--- START ---

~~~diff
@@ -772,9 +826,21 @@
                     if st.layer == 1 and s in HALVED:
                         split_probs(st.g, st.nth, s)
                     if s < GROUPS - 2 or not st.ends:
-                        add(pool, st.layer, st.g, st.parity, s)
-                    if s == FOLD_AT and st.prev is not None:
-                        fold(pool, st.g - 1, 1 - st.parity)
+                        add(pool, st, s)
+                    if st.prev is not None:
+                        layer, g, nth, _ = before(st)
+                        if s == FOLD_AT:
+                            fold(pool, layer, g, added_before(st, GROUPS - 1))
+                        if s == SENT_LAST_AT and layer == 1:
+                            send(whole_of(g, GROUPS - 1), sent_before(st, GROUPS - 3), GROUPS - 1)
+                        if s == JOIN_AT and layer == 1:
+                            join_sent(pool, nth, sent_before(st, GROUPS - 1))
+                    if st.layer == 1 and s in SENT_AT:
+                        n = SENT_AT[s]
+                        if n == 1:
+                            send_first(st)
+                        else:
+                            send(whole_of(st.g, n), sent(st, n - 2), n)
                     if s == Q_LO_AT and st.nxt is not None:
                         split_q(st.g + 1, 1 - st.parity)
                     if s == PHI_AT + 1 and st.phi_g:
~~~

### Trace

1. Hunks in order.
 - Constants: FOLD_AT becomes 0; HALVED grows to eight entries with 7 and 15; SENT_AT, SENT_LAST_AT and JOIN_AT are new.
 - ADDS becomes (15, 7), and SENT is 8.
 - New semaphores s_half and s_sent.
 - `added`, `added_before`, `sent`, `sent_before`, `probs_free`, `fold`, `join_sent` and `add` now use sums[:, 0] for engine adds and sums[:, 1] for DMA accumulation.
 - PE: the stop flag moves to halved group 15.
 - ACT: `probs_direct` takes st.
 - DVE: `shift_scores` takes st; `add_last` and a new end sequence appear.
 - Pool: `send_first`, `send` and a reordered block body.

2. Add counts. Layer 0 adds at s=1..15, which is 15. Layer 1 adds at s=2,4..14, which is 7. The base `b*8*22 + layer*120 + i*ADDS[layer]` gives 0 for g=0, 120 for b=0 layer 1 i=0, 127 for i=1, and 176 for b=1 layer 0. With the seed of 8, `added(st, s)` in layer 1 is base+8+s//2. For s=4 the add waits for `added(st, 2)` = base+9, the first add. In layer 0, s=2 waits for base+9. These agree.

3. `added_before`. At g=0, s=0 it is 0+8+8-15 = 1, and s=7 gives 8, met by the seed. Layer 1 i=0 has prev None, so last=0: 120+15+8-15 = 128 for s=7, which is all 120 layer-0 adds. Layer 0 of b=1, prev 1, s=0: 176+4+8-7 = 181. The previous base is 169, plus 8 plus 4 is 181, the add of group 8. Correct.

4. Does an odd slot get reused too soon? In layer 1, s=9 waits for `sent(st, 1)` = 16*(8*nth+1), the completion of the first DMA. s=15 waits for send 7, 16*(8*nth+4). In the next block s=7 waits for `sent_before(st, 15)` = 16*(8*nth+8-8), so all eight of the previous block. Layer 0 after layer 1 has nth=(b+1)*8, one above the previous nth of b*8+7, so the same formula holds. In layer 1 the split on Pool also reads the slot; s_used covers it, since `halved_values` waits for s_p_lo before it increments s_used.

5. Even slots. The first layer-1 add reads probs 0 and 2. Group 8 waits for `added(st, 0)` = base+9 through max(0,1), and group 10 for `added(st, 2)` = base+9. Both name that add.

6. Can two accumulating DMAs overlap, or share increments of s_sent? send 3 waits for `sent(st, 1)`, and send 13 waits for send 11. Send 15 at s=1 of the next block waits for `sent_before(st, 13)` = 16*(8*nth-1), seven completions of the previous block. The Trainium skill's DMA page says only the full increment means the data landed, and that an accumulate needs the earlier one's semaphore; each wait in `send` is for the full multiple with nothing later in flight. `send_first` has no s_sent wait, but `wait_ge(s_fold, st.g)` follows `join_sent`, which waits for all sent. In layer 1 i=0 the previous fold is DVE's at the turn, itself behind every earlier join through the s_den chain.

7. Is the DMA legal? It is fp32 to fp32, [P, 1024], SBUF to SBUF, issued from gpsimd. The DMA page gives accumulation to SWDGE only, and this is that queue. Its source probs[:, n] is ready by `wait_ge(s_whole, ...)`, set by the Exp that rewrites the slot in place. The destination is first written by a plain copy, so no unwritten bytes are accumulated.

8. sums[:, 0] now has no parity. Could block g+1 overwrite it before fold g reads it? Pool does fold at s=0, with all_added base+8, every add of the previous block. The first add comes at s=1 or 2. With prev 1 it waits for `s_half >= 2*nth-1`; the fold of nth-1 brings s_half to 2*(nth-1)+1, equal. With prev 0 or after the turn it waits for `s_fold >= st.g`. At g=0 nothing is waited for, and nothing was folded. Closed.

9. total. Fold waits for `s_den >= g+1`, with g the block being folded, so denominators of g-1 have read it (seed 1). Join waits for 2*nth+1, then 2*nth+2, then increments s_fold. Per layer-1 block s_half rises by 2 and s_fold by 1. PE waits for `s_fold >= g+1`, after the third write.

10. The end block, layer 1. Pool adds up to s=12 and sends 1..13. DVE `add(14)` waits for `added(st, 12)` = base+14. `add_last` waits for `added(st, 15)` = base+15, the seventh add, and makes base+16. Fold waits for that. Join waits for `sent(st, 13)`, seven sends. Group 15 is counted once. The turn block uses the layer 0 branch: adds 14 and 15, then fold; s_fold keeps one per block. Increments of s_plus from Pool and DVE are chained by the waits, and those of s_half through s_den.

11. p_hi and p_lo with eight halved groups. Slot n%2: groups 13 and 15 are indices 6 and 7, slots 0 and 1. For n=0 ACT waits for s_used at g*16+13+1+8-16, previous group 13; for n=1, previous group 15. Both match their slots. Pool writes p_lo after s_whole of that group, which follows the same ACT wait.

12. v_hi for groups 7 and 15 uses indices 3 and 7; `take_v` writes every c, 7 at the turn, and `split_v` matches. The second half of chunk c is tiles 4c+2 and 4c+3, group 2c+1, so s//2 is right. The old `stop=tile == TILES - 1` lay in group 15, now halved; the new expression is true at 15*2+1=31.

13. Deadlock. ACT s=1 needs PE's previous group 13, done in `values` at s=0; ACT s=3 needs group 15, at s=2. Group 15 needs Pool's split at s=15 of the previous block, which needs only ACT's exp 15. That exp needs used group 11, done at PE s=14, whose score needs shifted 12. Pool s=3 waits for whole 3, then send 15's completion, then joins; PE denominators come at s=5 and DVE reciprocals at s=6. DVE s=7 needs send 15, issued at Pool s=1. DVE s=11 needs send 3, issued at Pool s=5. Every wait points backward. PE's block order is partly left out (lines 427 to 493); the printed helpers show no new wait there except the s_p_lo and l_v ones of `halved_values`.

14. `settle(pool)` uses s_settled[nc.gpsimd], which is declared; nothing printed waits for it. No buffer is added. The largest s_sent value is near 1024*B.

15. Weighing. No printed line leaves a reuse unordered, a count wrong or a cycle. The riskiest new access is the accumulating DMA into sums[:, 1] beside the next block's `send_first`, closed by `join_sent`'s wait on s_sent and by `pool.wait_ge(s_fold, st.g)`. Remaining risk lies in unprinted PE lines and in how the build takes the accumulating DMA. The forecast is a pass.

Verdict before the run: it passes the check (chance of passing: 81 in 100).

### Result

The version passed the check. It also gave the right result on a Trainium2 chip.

--- END ---

**PROBLEM TO SOLVE**
Return the lines exactly as they stand, please. Start at the top of the material and finish with the line where "reordered block body." appears.

**OUTPUT BELOW**
~~~diff
@@ -772,9 +826,21 @@
                     if st.layer == 1 and s in HALVED:
                         split_probs(st.g, st.nth, s)
                     if s < GROUPS - 2 or not st.ends:
-                        add(pool, st.layer, st.g, st.parity, s)
-                    if s == FOLD_AT and st.prev is not None:
-                        fold(pool, st.g - 1, 1 - st.parity)
+                        add(pool, st, s)
+                    if st.prev is not None:
+                        layer, g, nth, _ = before(st)
+                        if s == FOLD_AT:
+                            fold(pool, layer, g, added_before(st, GROUPS - 1))
+                        if s == SENT_LAST_AT and layer == 1:
+                            send(whole_of(g, GROUPS - 1), sent_before(st, GROUPS - 3), GROUPS - 1)
+                        if s == JOIN_AT and layer == 1:
+                            join_sent(pool, nth, sent_before(st, GROUPS - 1))
+                    if st.layer == 1 and s in SENT_AT:
+                        n = SENT_AT[s]
+                        if n == 1:
+                            send_first(st)
+                        else:
+                            send(whole_of(st.g, n), sent(st, n - 2), n)
                     if s == Q_LO_AT and st.nxt is not None:
                         split_q(st.g + 1, 1 - st.parity)
                     if s == PHI_AT + 1 and st.phi_g:
~~~

### Trace

1. Hunks in order.
 - Constants: FOLD_AT becomes 0; HALVED grows to eight entries with 7 and 15; SENT_AT, SENT_LAST_AT and JOIN_AT are new.
 - ADDS becomes (15, 7), and SENT is 8.
 - New semaphores s_half and s_sent.
 - `added`, `added_before`, `sent`, `sent_before`, `probs_free`, `fold`, `join_sent` and `add` now use sums[:, 0] for engine adds and sums[:, 1] for DMA accumulation.
 - PE: the stop flag moves to halved group 15.
 - ACT: `probs_direct` takes st.
 - DVE: `shift_scores` takes st; `add_last` and a new end sequence appear.
 - Pool: `send_first`, `send` and a reordered block body.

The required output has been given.